Tocqueville shows this through social history: as he notes, in the Colonial Era, the state government of the colonies was, by and large, not democratic (though there were representative offices). But because the faraway hand of the King was light, the colonists set up local governments however they wanted, and those governments were intensely, thoroughly democratic. Through learning about democratic self-government at the local level, Americans went from being subjects to being citizens, until they finally could no longer resist the colonial yoke.
Writing after the Revolution, Tocqueville says this “educational” component of local democracy is as vibrant and as important as ever.

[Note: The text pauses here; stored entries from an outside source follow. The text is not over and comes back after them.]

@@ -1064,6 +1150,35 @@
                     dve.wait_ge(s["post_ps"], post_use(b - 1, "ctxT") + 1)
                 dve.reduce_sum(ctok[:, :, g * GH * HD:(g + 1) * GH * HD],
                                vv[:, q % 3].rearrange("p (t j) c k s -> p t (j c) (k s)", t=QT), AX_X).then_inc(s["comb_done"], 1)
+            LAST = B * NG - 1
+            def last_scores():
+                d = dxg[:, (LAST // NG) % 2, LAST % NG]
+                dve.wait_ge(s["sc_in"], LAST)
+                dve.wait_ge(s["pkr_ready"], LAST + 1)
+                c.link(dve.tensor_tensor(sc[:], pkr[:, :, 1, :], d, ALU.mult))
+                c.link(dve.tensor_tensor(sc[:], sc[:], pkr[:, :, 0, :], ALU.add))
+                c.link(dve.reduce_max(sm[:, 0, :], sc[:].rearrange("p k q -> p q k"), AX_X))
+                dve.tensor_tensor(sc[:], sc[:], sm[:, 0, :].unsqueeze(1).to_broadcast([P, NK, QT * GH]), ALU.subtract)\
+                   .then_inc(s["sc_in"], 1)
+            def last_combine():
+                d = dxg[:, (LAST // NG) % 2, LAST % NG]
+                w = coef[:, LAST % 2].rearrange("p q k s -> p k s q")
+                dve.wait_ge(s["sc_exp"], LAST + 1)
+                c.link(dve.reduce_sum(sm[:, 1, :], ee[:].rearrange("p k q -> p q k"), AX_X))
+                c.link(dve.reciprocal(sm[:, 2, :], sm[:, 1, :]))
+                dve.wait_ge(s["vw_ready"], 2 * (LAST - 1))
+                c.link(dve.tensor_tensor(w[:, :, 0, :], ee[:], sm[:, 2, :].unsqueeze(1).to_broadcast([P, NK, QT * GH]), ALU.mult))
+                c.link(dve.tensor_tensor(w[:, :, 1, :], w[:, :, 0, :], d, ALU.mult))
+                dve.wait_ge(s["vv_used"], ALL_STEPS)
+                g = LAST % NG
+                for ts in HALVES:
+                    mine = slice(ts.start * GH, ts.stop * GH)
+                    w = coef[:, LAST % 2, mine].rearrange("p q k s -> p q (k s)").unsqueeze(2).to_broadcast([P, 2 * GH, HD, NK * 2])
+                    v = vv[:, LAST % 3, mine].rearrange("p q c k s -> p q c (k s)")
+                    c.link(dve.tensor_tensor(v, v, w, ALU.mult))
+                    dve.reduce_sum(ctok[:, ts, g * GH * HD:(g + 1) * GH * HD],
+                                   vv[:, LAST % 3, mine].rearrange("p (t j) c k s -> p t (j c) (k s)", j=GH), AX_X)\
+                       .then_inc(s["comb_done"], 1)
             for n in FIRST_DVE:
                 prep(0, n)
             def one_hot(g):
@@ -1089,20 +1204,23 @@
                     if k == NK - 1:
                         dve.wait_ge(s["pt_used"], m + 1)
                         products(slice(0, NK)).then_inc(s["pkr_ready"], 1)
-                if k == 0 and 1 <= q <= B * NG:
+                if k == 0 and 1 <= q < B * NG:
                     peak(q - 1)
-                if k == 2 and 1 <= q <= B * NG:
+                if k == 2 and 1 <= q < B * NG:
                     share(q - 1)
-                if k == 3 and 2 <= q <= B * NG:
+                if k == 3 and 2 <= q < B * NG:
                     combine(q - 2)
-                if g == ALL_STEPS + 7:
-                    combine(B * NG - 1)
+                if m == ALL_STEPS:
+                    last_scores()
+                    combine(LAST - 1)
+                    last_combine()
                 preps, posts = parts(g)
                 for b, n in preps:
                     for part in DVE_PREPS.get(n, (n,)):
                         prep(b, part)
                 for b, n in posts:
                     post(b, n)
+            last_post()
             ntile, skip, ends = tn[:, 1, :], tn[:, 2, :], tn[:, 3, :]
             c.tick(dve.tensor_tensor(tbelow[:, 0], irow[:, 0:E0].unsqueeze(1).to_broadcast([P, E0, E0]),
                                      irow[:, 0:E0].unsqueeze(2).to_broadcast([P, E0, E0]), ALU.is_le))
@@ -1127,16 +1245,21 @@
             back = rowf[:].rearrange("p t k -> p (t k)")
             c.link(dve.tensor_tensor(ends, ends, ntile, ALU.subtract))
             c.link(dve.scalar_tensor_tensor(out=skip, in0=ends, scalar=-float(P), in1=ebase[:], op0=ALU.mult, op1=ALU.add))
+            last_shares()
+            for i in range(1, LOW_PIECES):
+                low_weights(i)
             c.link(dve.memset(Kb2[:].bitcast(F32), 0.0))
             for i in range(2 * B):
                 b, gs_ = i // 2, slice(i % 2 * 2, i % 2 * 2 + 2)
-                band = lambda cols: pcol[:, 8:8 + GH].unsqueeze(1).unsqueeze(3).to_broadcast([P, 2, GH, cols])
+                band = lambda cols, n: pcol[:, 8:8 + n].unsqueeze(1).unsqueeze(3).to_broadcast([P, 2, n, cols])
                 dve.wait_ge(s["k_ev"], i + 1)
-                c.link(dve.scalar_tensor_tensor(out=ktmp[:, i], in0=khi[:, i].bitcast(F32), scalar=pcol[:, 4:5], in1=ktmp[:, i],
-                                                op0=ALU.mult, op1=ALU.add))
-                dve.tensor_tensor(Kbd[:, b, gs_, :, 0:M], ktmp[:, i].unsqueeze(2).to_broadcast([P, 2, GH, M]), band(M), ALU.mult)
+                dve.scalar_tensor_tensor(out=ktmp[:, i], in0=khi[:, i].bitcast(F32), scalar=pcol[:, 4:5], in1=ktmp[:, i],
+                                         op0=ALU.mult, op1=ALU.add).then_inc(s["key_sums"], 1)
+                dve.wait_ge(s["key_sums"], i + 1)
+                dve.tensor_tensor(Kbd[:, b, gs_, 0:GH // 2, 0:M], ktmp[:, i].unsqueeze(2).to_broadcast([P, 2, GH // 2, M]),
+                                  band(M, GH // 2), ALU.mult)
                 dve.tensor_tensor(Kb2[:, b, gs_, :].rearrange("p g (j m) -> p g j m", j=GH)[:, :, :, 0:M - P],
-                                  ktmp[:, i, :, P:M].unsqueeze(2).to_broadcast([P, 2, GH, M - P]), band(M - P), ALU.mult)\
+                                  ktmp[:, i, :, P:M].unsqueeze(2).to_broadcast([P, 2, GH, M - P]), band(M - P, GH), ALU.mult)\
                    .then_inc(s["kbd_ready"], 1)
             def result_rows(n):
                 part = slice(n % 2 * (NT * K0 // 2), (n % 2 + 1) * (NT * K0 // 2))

By the way, this has implications not all conservatives might like: to Tocqueville, and as American history shows, a functional democracy requires not atomized citizens who only want to be left alone. This citizenship also has an active component, where everyone feels a duty to be involved in the community. This communitarian vision of active citizenship as public service, while certainly present on the Right, is nonetheless more present on the Left, and Tocqueville tells us it’s the good one.
But the fundamental thing that Tocqueville reminds us is that local government is fundamentally important to American democracy. Not because it enables better and more accountable public policy. But because it makes us into better citizens and safeguards our democracy. How often is this picture realized in America today? Not enough, Tocqueville would surely think.